What the exercise asks:
Take the material below and restate it word for word, stopping after the line in which "## The chip, the cores and the metric" occurs.

Working data:
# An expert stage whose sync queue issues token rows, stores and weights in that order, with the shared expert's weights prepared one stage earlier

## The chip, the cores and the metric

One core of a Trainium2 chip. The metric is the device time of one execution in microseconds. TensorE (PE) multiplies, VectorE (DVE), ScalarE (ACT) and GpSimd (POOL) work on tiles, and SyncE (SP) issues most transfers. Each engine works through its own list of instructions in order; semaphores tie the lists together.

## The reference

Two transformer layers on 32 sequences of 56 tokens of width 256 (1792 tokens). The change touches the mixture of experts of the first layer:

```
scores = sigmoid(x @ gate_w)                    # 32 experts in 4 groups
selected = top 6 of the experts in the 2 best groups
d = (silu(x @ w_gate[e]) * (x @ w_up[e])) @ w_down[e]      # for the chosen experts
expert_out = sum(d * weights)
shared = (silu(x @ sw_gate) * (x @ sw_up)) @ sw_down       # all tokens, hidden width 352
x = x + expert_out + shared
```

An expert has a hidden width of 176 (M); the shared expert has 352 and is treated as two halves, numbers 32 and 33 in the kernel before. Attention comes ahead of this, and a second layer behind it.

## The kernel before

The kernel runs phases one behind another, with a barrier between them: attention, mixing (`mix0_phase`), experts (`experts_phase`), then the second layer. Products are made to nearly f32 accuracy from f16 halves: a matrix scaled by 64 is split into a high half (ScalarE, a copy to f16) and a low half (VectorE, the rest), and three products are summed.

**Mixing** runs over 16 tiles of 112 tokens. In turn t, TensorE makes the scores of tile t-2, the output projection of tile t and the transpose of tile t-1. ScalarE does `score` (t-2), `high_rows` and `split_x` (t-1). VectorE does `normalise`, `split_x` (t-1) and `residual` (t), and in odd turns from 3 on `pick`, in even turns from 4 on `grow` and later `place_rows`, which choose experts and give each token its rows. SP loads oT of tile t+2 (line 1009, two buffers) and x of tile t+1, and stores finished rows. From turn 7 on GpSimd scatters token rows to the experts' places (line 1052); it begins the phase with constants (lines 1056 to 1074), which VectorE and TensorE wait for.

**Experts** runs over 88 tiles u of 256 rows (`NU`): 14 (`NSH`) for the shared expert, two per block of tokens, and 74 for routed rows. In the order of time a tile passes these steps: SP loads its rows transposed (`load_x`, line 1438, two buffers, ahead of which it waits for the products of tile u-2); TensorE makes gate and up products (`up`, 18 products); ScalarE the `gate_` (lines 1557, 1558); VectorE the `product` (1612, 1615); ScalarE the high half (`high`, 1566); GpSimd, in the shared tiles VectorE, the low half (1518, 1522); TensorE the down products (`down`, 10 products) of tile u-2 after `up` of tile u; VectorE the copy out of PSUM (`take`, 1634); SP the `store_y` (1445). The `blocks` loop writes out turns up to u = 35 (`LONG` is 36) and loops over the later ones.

Result below:
# An expert stage whose sync queue issues token rows, stores and weights in that order, with the shared expert's weights prepared one stage earlier

## The chip, the cores and the metric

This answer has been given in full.